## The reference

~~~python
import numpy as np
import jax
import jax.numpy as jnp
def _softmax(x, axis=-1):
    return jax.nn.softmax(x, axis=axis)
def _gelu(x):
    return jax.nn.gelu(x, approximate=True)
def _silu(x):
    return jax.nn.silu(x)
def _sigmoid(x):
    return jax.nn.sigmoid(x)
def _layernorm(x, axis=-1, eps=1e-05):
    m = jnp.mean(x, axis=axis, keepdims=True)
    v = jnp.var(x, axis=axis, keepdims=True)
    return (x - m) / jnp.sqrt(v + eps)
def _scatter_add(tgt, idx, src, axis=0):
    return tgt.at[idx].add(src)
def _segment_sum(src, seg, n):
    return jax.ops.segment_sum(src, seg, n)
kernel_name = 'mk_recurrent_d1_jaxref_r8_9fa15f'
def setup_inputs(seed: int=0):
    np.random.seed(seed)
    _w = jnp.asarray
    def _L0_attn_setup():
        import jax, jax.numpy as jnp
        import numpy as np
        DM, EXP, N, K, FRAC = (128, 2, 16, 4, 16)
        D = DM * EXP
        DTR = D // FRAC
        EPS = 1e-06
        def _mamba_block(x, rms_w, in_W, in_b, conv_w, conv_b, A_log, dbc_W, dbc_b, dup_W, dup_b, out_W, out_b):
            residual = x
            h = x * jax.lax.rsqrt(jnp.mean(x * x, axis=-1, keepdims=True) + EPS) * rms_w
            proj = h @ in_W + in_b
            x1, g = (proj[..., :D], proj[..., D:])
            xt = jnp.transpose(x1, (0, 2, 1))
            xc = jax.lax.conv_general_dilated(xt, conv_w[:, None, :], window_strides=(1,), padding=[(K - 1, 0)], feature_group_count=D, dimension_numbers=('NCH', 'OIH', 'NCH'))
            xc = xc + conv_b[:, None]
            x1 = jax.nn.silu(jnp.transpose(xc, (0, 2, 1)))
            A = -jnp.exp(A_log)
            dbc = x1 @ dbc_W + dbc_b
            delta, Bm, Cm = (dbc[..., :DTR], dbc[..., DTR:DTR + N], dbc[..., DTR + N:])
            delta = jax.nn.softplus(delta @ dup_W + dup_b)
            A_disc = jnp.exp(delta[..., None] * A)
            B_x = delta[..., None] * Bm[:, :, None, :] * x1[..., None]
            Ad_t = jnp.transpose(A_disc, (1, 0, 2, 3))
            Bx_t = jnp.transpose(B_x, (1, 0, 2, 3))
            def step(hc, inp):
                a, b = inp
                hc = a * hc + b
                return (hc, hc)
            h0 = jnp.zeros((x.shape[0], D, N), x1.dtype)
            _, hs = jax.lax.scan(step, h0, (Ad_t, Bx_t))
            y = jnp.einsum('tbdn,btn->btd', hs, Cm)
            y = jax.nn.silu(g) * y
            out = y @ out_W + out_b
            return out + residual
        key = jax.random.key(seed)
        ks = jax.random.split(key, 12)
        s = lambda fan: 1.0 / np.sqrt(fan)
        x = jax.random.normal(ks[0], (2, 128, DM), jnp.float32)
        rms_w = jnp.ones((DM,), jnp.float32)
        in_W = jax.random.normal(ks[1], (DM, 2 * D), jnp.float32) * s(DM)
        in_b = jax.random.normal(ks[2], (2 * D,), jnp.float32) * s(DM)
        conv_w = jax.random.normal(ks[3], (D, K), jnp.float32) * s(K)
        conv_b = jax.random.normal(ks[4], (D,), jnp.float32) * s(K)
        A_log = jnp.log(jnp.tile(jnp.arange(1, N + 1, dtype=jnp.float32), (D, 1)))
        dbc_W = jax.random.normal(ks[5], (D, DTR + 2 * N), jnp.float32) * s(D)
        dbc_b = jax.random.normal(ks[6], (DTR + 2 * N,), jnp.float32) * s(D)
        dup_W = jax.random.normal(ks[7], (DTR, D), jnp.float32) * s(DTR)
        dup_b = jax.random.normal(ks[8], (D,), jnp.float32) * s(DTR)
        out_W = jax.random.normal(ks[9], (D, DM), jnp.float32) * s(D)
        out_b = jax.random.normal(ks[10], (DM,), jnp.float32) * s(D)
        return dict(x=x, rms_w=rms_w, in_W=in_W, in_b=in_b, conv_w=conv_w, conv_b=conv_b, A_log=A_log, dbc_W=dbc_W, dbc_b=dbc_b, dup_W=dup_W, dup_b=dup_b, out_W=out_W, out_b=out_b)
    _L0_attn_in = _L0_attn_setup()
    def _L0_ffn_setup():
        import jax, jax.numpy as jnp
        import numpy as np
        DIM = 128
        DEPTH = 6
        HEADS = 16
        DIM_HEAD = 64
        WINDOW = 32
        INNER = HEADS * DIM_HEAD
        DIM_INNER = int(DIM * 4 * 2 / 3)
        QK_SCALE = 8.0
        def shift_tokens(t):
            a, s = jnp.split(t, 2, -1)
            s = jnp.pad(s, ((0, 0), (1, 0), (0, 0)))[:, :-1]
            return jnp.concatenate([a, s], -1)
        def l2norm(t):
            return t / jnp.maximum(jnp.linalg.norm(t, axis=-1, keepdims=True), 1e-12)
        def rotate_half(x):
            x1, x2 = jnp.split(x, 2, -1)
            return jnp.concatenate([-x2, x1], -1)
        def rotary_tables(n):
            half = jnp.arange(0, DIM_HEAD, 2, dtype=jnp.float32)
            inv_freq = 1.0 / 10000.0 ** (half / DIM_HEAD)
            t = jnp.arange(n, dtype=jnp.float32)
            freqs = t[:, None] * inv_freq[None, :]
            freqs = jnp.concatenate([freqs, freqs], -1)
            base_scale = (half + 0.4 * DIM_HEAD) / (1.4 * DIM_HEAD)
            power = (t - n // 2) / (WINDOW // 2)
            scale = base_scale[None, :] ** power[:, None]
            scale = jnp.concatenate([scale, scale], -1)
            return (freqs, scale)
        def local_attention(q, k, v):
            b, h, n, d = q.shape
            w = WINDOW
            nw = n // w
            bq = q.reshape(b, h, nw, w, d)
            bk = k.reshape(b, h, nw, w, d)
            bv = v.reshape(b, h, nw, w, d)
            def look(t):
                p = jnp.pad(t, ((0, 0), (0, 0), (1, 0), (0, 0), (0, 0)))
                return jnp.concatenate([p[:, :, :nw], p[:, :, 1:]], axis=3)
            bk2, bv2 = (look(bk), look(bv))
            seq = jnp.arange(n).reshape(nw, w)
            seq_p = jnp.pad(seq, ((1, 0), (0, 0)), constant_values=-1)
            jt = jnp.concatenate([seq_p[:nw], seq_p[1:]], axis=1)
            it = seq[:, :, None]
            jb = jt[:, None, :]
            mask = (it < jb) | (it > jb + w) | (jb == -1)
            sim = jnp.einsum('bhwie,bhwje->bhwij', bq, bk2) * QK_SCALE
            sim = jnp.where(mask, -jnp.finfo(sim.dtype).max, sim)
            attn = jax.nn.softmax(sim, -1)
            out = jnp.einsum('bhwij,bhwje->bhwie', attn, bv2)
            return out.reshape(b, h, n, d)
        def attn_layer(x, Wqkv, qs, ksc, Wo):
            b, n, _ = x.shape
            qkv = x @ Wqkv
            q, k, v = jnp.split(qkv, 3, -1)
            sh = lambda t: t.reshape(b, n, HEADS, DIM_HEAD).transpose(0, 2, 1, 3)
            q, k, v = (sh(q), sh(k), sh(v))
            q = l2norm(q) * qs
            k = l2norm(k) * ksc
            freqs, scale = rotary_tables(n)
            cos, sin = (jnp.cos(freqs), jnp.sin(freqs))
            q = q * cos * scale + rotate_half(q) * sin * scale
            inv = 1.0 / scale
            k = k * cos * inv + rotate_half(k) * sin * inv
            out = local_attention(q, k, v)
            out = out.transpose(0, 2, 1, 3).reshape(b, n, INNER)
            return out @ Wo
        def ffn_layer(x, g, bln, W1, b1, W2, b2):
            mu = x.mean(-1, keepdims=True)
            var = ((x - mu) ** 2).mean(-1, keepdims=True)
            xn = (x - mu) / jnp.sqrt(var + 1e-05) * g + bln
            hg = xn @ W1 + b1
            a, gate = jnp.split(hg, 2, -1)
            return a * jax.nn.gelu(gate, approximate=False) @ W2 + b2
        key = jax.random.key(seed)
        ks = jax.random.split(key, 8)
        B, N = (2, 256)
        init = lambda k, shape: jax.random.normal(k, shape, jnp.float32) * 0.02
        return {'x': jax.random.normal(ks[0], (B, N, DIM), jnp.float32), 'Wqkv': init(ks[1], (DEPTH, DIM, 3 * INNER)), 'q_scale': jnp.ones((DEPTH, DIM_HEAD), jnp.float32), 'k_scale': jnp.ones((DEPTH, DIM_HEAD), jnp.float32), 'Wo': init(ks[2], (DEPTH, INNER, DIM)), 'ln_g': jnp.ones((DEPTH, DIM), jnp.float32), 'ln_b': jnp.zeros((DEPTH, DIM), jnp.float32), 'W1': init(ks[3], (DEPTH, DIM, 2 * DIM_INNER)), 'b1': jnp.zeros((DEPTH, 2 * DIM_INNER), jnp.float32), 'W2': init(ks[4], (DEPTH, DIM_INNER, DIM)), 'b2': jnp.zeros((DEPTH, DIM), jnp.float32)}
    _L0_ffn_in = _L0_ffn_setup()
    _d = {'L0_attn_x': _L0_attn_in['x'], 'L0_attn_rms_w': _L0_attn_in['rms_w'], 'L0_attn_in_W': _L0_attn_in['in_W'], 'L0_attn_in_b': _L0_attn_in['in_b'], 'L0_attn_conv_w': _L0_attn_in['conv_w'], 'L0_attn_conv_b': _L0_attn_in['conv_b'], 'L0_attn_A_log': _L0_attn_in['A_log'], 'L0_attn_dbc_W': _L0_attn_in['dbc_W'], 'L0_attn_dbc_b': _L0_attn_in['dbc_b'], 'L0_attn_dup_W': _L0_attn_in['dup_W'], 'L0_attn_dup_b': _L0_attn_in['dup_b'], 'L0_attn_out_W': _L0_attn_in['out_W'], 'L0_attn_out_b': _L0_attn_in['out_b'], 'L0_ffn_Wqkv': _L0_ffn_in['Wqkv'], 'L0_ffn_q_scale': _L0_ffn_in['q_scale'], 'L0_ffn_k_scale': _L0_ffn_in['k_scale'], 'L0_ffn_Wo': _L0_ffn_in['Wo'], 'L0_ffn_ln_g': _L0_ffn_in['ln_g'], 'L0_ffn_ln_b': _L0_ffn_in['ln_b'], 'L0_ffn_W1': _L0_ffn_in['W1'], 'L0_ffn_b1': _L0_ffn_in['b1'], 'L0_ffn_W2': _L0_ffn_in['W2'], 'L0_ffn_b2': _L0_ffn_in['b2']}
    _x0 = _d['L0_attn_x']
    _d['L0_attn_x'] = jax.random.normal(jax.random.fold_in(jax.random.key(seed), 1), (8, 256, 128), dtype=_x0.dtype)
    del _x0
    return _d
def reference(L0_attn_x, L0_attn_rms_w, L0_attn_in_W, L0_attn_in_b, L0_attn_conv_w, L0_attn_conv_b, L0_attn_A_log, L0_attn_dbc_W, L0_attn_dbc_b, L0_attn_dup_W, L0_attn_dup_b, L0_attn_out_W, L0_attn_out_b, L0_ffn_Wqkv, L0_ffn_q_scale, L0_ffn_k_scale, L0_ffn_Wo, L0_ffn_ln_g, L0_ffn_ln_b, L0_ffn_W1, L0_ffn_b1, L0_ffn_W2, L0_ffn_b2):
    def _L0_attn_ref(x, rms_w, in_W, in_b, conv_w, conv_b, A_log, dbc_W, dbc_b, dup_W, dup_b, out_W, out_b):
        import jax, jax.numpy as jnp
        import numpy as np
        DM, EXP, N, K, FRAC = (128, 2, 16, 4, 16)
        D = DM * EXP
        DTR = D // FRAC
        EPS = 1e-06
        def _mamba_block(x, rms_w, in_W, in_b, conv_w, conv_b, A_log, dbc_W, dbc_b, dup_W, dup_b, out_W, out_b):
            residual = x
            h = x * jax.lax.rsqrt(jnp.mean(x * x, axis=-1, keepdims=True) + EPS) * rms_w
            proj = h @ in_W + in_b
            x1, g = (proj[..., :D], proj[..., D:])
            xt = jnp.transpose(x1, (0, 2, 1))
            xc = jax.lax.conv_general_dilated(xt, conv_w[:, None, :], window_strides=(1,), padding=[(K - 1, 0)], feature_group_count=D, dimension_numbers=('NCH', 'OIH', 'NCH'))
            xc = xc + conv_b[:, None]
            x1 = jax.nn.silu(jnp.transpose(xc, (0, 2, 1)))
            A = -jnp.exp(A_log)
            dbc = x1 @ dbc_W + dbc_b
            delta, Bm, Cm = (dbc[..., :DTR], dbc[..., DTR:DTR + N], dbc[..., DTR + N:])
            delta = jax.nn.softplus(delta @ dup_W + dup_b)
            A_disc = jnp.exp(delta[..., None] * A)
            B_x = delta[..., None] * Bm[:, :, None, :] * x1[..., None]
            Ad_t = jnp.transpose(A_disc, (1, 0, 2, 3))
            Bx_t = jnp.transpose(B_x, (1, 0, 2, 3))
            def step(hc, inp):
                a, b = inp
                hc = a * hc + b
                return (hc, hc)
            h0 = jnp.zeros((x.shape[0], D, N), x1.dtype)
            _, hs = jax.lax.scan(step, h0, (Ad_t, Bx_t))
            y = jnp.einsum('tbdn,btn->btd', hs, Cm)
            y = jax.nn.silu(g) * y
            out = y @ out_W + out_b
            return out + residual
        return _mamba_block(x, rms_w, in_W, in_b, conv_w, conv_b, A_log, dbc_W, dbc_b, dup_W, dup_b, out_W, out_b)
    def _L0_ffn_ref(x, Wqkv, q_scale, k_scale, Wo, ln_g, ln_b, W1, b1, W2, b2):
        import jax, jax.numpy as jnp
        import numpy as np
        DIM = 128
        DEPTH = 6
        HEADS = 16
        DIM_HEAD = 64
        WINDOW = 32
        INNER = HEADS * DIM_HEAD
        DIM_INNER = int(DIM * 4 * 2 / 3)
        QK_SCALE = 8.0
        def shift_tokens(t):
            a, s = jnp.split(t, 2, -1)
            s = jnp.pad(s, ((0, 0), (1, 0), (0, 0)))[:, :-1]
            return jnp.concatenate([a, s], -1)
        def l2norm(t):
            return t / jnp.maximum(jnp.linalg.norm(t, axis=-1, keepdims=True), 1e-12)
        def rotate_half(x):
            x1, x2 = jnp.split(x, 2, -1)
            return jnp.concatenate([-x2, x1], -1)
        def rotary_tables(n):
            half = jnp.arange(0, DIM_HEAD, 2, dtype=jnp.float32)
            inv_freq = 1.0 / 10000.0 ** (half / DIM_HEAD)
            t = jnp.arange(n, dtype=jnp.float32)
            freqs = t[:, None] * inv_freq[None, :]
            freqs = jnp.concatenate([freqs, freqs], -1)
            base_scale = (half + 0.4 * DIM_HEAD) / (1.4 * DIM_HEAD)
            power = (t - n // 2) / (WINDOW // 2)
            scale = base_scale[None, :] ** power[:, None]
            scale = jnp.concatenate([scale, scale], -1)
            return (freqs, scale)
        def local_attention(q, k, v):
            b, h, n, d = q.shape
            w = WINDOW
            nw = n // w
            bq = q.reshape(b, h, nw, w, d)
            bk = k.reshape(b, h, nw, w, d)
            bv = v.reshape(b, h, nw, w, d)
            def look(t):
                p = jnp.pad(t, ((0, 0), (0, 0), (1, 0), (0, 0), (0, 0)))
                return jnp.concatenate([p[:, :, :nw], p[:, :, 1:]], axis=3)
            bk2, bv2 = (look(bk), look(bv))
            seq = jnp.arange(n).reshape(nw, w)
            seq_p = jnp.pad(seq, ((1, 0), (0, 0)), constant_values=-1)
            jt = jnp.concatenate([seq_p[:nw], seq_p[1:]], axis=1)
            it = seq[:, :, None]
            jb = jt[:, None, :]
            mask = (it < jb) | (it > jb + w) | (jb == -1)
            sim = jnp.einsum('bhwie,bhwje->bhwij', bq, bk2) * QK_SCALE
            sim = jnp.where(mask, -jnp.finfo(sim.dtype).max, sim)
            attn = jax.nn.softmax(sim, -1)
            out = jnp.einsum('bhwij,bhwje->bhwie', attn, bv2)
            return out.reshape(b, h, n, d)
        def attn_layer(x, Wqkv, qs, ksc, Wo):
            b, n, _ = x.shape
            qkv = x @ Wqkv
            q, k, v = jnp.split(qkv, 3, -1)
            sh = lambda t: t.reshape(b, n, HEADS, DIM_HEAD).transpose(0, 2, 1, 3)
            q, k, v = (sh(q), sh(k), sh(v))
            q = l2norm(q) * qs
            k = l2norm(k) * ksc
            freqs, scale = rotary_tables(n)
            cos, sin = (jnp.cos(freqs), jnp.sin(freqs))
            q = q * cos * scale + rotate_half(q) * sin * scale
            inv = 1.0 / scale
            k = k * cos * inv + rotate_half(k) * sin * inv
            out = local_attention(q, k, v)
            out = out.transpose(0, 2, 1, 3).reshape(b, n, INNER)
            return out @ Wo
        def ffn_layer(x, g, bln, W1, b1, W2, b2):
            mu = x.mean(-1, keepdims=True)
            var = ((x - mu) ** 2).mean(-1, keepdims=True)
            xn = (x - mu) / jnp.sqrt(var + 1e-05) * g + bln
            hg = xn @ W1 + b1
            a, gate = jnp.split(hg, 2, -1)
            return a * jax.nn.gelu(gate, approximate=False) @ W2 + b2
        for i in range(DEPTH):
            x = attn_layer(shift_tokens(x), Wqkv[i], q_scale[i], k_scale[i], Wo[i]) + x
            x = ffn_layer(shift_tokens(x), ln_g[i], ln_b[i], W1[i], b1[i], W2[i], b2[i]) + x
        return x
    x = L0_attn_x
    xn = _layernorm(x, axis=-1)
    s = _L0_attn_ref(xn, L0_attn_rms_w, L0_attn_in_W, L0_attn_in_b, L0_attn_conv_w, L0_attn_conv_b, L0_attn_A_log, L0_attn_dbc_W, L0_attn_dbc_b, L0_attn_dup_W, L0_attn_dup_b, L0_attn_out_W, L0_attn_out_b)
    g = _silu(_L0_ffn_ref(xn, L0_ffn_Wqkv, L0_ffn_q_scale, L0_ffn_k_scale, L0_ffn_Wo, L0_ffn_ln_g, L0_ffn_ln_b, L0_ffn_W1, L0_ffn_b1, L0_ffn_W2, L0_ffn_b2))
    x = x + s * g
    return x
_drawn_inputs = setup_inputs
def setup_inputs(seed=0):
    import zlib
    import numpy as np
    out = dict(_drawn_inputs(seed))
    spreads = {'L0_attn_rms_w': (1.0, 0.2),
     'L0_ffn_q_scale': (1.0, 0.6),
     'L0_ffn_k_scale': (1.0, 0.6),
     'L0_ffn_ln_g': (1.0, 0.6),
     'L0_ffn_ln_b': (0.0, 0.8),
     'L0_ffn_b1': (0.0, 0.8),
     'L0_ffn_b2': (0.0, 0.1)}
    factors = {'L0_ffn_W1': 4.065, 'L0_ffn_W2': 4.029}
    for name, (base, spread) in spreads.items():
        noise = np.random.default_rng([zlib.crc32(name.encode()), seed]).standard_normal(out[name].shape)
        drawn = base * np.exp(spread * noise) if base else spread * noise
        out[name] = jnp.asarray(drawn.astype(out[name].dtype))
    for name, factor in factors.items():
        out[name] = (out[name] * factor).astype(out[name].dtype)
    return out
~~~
######
WHAT THE EXERCISE ASKS:
Up to and including the line with "return jax.nn.sigmoid(x)", print every line of the records from the start.

WRITTEN ANSWER:
## The reference

~~~python
import numpy as np
import jax
import jax.numpy as jnp
def _softmax(x, axis=-1):
    return jax.nn.softmax(x, axis=axis)
def _gelu(x):
    return jax.nn.gelu(x, approximate=True)
def _silu(x):
    return jax.nn.silu(x)
def _sigmoid(x):
    return jax.nn.sigmoid(x)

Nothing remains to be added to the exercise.